Ich bleibe trotz Gegenwind bei meiner Behauptung, daß Kurzsichtigkeit (meist gepaart mit Astigmatismus) ab 5 Dioptrien eine schwere Behinderung ist.Anscheinend ist hier einigen Leuten nicht klar,daß in diesem Bereich die Gefahr von Netzhautlöchern,bzw. NH-Ablösung, sowie verstärkte Neigung zu grünem und grauem Star erheblich anwächst.Nicht zu vergessen die durch die Dehnung des Glaskörpers verursachten Trübungen (Mouches volant )und Glaskörperabhebungen, die ebenfalls zu NH-Schäden führen können.Weiterhin neigen Fehlsichtige zur Entwicklung eines trockenen Auges( bedingt durch Kontaktlinsen ,aber auch durch Starren ohne Lidbewegung und Befeuchtung).Das nur am Rande, denn ich will durch meinen Beitrag hier darauf aufmerksam machen,daß der Prävention von Kurzsichtigkeit keinerlei Beachtung geschenkt wird.Die Augenmedizin hat für mich auf diesem Gebiet vollkommen versagt. Ein erbärmliches Ergebnis einer Wissenschaft, die lieber die Hornhaut zuerst aufschneidet und dann abdampft (Laser), als die eigentliche Ursache dieser Augenerkrankung ernsthaft zu erforschen.Ich meine, daß Dr. William Bates in seinem Werk " Better eyesight without glasses" die Grundlage für eine wirksame Bekämpfung dieser Augenseuche gelegt hat ! Ich halte dies für den einzigen Ansatzpunkt, von selbst etwas gegen Sehverschlechterung zu bewirken.Aber das interessiert natürlich keinen Augenarzt !

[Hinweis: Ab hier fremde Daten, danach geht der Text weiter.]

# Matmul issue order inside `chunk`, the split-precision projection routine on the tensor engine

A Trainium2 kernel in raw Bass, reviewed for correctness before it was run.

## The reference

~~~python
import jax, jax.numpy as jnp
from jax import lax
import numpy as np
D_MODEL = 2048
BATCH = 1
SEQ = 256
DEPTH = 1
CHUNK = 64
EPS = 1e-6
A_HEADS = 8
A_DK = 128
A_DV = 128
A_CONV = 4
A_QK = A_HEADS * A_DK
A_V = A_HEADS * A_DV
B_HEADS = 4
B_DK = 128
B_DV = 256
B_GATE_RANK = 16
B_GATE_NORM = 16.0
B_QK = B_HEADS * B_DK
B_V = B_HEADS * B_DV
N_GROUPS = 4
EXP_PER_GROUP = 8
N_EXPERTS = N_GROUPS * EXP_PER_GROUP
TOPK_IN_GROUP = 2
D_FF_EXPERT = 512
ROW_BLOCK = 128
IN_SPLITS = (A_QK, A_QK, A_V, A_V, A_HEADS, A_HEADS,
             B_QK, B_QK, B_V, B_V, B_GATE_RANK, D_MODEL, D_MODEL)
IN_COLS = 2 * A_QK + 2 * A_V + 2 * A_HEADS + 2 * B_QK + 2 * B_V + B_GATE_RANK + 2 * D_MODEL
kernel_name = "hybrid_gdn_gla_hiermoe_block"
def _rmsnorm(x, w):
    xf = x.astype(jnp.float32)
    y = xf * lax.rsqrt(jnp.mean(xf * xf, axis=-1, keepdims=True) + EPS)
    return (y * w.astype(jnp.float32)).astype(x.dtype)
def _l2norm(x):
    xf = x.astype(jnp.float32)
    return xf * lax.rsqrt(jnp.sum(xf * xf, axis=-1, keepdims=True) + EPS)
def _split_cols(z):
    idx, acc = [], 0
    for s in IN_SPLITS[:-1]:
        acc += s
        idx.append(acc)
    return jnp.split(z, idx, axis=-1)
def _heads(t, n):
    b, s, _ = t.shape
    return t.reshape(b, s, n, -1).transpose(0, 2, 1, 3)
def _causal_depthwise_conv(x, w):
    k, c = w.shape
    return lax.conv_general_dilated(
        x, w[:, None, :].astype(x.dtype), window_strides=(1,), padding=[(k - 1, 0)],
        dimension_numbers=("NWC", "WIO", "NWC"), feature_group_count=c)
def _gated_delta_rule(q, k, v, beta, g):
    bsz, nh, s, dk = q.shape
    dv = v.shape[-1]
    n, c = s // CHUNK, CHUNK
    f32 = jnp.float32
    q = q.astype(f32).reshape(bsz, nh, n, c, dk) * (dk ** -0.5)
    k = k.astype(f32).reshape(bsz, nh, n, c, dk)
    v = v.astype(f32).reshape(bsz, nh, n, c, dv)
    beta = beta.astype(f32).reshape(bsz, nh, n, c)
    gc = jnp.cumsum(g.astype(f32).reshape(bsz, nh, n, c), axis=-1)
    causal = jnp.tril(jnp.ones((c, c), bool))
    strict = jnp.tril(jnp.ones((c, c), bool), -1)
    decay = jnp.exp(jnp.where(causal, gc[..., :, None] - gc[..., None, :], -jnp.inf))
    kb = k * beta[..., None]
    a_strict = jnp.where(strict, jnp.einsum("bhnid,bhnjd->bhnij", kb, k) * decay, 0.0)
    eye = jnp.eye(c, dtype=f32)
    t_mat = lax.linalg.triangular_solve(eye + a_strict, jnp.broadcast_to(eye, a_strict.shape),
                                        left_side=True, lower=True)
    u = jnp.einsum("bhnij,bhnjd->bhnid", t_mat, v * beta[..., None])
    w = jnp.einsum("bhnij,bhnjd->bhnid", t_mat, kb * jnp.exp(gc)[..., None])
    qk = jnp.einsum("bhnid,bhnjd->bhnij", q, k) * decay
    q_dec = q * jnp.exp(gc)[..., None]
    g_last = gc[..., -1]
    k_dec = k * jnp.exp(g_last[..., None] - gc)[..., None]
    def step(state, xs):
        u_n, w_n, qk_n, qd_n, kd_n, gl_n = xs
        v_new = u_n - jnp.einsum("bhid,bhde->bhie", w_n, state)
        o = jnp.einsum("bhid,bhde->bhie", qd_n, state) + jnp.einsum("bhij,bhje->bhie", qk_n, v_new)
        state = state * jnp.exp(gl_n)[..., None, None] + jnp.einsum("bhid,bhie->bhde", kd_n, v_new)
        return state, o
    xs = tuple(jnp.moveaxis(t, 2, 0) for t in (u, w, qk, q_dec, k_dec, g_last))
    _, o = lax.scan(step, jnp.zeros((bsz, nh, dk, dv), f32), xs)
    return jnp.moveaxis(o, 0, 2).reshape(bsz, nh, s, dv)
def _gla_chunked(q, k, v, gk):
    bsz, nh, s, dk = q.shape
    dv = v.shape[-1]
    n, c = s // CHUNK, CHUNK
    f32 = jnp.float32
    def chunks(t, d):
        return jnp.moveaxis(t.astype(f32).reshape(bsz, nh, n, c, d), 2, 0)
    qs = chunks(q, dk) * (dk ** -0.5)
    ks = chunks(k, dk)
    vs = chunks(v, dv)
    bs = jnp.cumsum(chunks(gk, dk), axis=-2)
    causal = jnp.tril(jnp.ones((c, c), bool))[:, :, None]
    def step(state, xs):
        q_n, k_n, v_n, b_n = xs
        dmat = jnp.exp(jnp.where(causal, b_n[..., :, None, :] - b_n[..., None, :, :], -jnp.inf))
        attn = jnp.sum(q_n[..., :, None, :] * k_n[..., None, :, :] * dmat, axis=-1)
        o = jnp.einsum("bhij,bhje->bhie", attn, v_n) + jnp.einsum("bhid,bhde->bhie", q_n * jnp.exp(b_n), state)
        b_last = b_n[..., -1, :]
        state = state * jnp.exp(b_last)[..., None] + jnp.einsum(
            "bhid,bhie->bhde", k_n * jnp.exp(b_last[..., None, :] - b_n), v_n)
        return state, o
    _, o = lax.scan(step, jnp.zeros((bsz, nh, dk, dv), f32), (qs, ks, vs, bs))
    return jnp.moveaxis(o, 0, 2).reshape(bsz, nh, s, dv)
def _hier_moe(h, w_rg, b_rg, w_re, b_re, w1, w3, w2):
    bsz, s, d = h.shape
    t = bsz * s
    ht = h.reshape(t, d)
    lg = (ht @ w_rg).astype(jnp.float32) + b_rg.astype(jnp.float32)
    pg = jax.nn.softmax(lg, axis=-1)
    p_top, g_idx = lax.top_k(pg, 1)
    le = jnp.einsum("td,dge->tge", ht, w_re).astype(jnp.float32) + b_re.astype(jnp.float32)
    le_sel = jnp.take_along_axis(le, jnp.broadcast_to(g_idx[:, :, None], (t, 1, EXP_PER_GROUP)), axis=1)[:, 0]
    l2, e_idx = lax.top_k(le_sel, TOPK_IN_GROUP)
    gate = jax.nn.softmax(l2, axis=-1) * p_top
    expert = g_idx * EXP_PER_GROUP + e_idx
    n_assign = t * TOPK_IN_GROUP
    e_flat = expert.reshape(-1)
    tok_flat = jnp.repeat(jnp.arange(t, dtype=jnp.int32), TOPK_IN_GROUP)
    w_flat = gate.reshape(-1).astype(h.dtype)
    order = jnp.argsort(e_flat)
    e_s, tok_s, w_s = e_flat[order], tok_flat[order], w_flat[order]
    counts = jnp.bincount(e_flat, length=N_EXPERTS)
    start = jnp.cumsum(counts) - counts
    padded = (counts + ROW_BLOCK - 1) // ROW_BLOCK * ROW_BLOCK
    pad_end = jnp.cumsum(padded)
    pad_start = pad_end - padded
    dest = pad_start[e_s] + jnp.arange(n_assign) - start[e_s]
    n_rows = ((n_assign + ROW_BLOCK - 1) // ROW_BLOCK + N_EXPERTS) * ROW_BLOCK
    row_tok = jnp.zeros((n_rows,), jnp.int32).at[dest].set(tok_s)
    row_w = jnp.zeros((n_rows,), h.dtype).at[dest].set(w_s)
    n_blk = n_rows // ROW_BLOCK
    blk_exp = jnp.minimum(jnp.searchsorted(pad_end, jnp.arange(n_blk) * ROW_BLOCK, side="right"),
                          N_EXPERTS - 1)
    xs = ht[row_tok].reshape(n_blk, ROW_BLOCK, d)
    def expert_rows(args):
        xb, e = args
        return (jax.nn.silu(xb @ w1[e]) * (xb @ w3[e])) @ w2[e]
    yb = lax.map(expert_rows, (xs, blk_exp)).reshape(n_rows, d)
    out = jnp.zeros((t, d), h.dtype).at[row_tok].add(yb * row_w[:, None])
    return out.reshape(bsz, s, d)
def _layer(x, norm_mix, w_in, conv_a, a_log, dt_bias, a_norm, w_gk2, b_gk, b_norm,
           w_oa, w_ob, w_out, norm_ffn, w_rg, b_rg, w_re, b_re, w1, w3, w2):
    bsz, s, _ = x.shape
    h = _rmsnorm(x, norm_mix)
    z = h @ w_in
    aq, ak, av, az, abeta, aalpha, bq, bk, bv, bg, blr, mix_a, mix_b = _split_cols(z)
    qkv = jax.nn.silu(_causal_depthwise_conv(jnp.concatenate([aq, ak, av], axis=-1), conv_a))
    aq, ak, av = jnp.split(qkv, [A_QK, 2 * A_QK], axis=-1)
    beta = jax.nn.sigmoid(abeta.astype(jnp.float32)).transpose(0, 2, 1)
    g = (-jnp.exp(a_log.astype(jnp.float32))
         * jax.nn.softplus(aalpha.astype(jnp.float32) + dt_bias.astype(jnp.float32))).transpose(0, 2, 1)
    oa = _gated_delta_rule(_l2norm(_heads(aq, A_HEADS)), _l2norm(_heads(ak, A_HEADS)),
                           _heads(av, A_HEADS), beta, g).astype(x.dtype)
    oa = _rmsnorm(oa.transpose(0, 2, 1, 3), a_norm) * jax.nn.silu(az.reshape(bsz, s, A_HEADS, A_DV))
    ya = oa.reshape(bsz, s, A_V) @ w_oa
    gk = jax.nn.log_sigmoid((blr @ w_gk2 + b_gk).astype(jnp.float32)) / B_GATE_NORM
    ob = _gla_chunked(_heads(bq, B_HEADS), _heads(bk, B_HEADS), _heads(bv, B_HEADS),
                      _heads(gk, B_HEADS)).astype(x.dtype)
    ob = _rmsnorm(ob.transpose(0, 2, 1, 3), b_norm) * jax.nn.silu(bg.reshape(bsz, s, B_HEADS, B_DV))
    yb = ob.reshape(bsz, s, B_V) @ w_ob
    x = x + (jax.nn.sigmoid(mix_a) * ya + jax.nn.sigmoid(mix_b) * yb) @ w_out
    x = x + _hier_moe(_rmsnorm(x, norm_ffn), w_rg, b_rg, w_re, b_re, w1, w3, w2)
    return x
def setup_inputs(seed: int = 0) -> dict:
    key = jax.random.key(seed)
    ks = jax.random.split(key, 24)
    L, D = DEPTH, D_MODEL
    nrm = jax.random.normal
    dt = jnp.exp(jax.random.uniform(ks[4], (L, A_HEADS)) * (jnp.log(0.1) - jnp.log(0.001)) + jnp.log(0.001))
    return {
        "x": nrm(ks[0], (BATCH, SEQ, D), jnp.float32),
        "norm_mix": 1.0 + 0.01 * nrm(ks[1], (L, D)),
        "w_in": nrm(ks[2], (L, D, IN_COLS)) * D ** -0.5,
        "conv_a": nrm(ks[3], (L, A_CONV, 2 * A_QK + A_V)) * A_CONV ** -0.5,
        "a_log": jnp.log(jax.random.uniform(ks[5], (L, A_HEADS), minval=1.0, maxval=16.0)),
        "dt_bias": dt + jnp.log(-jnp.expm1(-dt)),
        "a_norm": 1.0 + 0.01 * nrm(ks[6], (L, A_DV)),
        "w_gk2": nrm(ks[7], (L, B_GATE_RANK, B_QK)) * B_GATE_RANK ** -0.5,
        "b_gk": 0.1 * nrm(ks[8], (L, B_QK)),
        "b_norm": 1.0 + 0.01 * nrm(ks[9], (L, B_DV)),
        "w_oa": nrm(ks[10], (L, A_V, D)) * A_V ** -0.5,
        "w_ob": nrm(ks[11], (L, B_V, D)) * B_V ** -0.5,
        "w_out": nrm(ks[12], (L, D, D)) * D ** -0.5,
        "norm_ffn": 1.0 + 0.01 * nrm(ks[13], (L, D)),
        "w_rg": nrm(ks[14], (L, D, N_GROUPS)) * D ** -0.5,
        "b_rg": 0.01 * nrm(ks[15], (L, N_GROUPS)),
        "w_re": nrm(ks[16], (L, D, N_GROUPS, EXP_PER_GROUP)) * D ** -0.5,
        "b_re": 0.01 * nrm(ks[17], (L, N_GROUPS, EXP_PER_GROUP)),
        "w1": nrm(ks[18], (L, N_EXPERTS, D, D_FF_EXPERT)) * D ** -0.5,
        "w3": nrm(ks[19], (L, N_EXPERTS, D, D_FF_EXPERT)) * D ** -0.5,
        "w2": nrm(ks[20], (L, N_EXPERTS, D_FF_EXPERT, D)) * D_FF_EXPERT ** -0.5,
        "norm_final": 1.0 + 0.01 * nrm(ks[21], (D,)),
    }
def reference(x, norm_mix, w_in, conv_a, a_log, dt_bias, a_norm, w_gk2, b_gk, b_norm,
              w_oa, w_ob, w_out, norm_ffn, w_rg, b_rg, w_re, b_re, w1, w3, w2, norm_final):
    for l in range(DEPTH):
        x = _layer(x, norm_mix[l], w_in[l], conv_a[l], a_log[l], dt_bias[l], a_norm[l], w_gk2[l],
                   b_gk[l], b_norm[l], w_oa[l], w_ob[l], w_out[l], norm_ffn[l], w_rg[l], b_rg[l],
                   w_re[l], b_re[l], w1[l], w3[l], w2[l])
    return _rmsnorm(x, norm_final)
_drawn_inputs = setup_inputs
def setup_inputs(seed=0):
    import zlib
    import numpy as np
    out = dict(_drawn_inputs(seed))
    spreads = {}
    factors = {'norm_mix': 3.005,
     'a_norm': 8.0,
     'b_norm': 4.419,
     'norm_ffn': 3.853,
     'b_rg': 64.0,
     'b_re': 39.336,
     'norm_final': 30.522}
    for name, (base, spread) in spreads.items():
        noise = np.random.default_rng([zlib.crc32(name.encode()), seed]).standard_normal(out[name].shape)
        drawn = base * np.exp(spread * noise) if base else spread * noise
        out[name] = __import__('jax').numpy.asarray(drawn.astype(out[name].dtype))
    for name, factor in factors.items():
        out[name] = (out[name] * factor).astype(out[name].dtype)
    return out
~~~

Ich wollte hier niemanden diskriminieren oder zu Nahe treten, aber ich meine : Dies mußte einmal gesagt werden !!!

CRhamSon[ix


Dann solltest du allerdings wissen, dass Kurzsichtigkeit aufgrund eines zu langen Augapfels entsteht und damit die Prävention schwierig sein dürfte.

AYntigxone


Und wodurch wird der Augapfel länger?

E1hemaUliger. Nutze+r (#5=43915x)


Vielleicht hat der te an den Augen ja noch was, was er als einschränkend empfindet.

M0eronYymy


Bei allem Verständnis dafür, dass du deine eigene Situation (wenn ich das richtig verstehe) als einschränkend siehst, so solltest du doch in der Lage sein, den Unterschied zwischen subjektiver Einschränkung (sie ist subjektiv, weil das eben nicht alle in derselben Lage, so empfinden), die natürlich vollkommen legitim ist, und objektiver (keine restitutio ad integrum mit geringem Aufwand, und gesellschaftlich anerkannte Einschränkung in den Aktivitäten des täglichen Lebens) Behinderung zu sehen.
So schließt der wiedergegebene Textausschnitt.